Elevated cholesterol metabolism and bile acid synthesis in mice lacking membrane tyrosine kinase receptor FGFR4

Chundong Yu, Fen Wang, Mikio Kan, Chengliu Jin, Richard B. Jones, Michael Weinstein, Chu Xia Deng, Wallace L. McKeehan

Research output: Contribution to journalArticlepeer-review

317 Scopus citations


Heparan sulfate-regulated transmembrane tyrosine kinase receptor FGFR4 is the major FGFR isotype in mature hepatocytes. Fibroblast growth factor has been implicated in the definition of liver from foregut endoderm where FGFR4 is expressed and stimulation of hepatocyte DNA synthesis in vitro. Here we show that livers of mice lacking FGFR4 exhibited normal morphology and regenerated normally in response to partial hepatectomy. However, the FGFR4(- /-) mice exhibited depleted gallbladders, an elevated bile acid pool and elevated excretion of bile acids.

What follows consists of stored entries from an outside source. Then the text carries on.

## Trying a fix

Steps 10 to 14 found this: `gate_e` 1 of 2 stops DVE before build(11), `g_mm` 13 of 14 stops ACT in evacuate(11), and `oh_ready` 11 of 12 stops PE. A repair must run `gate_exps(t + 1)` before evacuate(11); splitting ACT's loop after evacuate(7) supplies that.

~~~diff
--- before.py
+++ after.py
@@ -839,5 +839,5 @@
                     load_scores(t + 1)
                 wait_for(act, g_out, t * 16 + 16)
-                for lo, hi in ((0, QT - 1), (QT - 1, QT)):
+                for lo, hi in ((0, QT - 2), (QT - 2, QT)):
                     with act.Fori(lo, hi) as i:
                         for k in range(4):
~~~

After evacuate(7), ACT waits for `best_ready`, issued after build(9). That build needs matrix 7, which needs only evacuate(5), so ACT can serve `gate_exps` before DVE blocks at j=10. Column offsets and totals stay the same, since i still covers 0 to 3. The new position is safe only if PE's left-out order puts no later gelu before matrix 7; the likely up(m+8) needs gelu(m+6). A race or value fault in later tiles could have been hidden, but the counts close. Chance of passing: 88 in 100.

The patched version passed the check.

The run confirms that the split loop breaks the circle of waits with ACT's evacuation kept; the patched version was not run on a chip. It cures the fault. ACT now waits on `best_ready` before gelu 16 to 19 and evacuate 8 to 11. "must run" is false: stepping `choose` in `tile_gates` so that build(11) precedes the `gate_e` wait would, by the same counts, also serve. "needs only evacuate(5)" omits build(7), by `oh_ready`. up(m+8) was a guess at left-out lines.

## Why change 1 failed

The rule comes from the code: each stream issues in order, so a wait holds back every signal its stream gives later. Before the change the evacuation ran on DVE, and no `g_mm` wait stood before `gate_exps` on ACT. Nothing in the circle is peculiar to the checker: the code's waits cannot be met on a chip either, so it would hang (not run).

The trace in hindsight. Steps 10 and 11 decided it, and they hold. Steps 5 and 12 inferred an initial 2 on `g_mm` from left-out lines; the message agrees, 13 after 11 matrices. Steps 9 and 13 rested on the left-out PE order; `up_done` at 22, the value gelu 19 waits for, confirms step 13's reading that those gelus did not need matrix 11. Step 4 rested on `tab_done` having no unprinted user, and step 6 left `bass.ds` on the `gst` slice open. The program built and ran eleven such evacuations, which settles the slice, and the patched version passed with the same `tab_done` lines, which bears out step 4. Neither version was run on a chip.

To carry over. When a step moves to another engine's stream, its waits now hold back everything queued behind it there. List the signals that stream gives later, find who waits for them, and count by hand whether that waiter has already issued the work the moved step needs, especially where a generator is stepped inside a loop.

Cholesterol- and bile acid-controlled liver cholesterol 7α-hydroxylase, the limiting enzyme for bile acid synthesis, was elevated, unresponsive to dietary cholesterol, but repressed normally by dietary cholate. Expression pattern and cholate-dependent, cholesterol- induced hepatomegaly in the FGFR4(-/-) mice suggested that activation of receptor interacting protein 140, a co-repressor of feed-forward activator liver X receptor α, may mediate the negative regulation of cholesterol- and bile acid-controlled liver cholesterol 7α-hydroxylase transcription by FGFR4 and cholate. The results demonstrate that transmembrane sensors interface with metabolite-controlled transcription networks and suggest that pericellular matrix-controlled liver FGFR4 in particular may ensure adequate cholesterol for cell structures and signal transduction.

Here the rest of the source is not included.